- Exercise details
Please show every line in the entries below that includes the word "vector".

- Exercise input
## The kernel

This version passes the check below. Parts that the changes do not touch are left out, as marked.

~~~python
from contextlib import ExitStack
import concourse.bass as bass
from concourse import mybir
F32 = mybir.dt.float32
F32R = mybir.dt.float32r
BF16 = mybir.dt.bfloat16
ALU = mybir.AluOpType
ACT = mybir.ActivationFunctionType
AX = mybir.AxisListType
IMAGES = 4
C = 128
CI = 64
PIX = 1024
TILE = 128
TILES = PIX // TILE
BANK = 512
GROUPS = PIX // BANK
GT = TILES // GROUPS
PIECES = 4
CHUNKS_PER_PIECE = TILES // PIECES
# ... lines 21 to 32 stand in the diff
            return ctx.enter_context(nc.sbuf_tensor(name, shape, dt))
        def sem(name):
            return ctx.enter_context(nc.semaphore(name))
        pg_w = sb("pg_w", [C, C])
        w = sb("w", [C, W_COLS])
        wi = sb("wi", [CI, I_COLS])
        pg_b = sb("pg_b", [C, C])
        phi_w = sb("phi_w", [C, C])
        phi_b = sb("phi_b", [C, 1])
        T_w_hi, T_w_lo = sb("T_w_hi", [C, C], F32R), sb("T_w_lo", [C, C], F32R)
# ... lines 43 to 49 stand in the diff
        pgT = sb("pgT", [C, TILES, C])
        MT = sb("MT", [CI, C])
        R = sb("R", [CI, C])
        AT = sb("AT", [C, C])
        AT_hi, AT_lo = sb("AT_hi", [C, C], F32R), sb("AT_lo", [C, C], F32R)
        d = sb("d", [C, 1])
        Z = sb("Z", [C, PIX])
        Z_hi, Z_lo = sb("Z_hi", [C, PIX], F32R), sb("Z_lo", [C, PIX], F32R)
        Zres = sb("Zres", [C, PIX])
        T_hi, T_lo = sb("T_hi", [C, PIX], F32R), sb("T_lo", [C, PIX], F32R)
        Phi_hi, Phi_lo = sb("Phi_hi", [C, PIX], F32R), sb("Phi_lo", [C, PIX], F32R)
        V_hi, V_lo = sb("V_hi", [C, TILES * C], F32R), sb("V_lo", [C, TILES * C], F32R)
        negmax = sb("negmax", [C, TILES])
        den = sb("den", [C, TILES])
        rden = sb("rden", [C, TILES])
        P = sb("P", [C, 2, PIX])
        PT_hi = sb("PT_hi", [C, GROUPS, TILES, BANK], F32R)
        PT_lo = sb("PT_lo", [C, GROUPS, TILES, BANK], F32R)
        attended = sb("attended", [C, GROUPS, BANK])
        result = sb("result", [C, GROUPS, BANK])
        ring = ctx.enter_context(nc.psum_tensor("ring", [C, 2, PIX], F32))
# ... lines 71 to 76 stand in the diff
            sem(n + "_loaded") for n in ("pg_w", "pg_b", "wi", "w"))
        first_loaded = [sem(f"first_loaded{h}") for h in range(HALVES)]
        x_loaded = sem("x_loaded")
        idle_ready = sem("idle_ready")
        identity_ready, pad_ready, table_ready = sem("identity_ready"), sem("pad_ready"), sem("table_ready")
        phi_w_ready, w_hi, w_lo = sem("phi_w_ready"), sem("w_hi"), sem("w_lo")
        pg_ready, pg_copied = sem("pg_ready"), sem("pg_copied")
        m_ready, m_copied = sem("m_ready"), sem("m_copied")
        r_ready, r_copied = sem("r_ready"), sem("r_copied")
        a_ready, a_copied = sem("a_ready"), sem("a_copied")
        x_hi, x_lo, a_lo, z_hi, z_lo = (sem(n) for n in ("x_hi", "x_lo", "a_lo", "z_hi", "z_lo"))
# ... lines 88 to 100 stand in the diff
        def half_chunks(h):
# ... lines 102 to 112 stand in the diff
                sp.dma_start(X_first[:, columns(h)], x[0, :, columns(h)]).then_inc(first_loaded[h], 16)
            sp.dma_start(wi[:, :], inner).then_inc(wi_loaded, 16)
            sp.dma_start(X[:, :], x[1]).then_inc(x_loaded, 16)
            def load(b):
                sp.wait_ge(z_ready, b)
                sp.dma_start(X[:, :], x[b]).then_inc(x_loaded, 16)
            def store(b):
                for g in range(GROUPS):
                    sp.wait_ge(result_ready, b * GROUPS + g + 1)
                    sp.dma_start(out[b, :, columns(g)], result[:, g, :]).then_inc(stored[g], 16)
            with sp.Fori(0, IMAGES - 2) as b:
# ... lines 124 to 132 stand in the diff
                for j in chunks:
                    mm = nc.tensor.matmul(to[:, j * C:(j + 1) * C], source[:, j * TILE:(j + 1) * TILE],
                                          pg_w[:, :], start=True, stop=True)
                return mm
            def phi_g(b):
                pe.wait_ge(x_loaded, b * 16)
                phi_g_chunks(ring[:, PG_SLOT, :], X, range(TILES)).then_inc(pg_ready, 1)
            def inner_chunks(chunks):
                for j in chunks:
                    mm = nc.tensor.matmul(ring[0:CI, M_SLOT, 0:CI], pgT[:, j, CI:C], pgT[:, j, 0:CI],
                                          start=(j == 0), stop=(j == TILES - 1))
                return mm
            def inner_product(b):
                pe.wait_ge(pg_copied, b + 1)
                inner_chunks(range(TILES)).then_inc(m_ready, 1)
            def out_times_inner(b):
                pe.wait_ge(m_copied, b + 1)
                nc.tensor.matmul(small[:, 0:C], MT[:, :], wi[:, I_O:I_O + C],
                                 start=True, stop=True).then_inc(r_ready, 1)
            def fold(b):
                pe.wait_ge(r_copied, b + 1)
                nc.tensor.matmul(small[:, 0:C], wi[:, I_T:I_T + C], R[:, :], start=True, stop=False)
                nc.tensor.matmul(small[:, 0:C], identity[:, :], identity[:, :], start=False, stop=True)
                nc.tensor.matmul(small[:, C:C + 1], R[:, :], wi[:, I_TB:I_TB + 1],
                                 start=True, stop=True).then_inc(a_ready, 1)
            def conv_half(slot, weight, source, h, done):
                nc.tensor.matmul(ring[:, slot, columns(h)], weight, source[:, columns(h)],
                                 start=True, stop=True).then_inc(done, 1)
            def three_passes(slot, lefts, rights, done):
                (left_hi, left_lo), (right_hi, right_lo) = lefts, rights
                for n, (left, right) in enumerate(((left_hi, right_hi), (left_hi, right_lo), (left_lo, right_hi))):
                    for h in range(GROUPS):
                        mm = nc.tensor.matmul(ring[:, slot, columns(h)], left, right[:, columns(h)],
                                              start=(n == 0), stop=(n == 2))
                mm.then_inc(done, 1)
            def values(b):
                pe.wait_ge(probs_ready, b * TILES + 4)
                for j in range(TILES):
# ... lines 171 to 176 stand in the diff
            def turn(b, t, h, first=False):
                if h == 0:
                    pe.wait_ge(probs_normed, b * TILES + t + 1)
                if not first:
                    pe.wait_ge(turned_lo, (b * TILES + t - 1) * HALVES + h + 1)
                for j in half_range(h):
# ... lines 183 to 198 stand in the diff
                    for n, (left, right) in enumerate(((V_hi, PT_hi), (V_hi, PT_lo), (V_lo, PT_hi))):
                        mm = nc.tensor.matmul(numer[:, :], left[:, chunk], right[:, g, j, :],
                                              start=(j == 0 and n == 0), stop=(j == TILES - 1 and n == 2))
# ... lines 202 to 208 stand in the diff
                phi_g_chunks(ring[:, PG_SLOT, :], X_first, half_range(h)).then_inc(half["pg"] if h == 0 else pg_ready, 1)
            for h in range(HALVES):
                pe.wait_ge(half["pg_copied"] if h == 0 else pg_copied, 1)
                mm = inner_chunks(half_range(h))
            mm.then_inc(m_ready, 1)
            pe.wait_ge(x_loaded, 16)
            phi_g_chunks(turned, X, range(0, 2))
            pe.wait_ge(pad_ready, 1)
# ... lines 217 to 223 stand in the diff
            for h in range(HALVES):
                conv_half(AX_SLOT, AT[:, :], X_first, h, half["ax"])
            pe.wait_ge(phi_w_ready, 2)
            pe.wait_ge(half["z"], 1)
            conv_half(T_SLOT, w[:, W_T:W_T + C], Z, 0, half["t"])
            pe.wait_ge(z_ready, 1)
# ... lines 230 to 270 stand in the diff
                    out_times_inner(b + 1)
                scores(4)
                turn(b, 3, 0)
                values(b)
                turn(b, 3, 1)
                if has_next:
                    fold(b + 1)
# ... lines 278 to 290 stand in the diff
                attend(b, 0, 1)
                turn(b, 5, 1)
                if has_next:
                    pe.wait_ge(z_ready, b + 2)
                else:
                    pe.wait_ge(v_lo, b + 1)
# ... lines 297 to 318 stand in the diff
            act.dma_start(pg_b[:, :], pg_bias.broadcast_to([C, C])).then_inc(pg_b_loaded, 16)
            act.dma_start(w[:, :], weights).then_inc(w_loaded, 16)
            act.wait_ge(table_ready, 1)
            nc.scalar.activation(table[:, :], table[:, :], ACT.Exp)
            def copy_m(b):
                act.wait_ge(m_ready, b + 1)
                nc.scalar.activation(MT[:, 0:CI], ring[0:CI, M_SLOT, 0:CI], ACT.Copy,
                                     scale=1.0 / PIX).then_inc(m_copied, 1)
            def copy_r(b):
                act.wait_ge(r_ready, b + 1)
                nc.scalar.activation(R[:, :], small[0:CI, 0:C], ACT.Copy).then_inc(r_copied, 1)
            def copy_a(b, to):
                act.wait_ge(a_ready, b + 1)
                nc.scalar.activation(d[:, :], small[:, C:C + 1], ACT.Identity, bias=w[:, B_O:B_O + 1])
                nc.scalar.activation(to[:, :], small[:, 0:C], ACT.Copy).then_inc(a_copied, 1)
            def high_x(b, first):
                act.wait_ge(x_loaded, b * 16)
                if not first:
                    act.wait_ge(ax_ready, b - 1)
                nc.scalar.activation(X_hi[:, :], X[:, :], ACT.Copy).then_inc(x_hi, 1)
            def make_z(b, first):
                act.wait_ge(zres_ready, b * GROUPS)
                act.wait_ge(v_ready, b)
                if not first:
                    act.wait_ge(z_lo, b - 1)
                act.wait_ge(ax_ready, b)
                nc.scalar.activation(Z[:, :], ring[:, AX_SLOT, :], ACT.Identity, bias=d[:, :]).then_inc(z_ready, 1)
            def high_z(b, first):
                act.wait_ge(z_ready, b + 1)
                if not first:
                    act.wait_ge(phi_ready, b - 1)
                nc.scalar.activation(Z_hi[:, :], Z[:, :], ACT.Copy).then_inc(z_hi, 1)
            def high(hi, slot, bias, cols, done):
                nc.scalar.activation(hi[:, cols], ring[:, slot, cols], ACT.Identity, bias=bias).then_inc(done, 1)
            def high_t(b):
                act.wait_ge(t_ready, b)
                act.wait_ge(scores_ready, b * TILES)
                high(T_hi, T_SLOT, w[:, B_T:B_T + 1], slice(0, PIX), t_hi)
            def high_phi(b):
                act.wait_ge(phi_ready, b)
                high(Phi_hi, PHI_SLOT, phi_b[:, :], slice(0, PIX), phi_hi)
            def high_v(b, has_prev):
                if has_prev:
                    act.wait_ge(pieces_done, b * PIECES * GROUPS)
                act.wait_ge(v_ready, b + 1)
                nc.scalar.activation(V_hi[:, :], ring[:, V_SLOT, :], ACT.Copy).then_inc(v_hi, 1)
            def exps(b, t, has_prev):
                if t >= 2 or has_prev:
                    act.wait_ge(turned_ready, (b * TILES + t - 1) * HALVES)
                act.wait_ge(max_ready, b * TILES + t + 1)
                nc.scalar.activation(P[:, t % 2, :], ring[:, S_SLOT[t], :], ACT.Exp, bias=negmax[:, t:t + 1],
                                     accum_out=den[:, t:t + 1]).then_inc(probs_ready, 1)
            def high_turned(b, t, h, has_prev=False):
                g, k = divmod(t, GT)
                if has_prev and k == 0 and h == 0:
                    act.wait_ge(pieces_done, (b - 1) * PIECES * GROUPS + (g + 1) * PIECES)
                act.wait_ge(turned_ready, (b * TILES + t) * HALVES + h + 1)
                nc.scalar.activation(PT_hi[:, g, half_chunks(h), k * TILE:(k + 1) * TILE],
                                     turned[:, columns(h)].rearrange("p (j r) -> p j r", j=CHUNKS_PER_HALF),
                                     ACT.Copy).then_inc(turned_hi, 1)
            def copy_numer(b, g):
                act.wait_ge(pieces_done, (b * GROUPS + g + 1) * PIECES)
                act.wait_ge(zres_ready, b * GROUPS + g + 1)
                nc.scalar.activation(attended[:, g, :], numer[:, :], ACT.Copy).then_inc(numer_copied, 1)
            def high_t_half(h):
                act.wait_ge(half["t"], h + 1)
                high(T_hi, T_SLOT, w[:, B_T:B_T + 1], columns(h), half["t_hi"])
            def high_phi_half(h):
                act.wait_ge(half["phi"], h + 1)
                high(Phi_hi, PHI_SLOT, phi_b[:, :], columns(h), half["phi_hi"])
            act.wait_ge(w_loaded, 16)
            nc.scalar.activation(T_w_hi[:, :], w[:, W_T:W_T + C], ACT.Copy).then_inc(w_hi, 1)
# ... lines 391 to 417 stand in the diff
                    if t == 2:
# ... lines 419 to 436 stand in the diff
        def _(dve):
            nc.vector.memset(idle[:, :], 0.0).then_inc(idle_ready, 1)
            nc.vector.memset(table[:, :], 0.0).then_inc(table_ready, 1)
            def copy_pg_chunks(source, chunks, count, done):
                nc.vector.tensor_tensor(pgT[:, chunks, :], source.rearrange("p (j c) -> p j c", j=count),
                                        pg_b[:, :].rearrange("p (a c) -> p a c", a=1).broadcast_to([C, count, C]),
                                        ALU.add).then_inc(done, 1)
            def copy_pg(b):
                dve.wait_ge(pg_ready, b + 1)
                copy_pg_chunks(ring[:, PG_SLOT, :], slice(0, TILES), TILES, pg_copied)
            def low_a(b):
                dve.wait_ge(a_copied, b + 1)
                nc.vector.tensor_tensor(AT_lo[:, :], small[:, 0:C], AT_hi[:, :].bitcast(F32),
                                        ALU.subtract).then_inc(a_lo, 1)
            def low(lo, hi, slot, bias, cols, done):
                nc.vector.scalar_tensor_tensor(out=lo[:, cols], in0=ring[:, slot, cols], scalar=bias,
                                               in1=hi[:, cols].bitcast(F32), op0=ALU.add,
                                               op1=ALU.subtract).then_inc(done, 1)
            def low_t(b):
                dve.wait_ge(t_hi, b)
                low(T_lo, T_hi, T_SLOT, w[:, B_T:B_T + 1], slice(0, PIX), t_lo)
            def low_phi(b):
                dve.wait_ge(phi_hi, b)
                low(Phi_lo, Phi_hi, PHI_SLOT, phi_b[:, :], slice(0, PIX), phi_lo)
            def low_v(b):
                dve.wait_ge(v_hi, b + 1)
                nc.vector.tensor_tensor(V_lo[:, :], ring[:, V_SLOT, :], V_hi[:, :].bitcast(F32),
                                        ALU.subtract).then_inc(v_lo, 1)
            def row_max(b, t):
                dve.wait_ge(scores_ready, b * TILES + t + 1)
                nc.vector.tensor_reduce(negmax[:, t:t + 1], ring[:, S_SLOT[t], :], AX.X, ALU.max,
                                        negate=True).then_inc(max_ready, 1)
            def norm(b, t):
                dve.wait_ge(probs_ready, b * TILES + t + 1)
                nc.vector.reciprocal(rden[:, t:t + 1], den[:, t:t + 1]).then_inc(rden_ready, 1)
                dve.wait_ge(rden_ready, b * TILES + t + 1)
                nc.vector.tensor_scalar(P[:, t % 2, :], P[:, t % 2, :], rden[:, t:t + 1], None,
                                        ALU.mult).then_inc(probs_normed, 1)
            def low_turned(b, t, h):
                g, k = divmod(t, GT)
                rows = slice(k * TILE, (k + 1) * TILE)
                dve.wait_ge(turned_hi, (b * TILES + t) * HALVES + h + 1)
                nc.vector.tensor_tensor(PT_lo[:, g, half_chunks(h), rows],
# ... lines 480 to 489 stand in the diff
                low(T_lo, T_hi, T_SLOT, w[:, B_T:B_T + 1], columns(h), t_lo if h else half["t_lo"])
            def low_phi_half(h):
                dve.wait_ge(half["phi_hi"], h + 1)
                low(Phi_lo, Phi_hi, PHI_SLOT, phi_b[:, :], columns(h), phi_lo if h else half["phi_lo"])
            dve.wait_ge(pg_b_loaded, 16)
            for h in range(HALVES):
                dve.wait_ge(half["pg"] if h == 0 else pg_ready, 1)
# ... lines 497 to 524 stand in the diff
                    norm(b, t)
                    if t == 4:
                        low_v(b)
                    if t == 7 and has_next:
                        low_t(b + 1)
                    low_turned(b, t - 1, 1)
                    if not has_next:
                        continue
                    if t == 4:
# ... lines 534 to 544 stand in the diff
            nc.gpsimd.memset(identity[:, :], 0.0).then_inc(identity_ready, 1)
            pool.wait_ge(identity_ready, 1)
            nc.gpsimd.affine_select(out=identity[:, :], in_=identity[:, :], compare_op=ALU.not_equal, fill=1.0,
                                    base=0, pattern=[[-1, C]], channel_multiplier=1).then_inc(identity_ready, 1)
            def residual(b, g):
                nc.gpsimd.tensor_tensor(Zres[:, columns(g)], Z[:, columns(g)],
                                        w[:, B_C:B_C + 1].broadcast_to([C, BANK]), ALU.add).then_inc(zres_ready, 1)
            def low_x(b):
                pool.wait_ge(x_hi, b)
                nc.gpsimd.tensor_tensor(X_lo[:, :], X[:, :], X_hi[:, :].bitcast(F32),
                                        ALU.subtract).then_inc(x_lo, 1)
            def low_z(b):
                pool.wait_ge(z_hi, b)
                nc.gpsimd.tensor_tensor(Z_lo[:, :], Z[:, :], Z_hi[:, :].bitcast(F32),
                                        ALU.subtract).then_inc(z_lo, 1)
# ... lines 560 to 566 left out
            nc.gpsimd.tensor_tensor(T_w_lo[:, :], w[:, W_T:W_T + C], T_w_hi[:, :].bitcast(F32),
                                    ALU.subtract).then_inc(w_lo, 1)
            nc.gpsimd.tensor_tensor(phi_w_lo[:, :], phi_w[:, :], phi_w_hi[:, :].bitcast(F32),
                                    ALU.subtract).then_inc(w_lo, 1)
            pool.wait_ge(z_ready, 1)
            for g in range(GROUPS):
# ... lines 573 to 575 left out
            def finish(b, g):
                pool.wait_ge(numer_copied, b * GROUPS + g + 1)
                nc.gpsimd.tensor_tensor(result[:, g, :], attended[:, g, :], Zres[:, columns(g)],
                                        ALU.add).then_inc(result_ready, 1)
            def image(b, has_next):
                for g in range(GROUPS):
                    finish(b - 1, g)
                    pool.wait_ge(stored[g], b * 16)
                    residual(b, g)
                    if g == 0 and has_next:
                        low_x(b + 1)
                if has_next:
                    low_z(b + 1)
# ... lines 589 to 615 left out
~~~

- Your solution
            nc.vector.memset(idle[:, :], 0.0).then_inc(idle_ready, 1)
            nc.vector.memset(table[:, :], 0.0).then_inc(table_ready, 1)
                nc.vector.tensor_tensor(pgT[:, chunks, :], source.rearrange("p (j c) -> p j c", j=count),
                nc.vector.tensor_tensor(AT_lo[:, :], small[:, 0:C], AT_hi[:, :].bitcast(F32),
                nc.vector.scalar_tensor_tensor(out=lo[:, cols], in0=ring[:, slot, cols], scalar=bias,
                nc.vector.tensor_tensor(V_lo[:, :], ring[:, V_SLOT, :], V_hi[:, :].bitcast(F32),
                nc.vector.tensor_reduce(negmax[:, t:t + 1], ring[:, S_SLOT[t], :], AX.X, ALU.max,
                nc.vector.reciprocal(rden[:, t:t + 1], den[:, t:t + 1]).then_inc(rden_ready, 1)
                nc.vector.tensor_scalar(P[:, t % 2, :], P[:, t % 2, :], rden[:, t:t + 1], None,
                nc.vector.tensor_tensor(PT_lo[:, g, half_chunks(h), rows],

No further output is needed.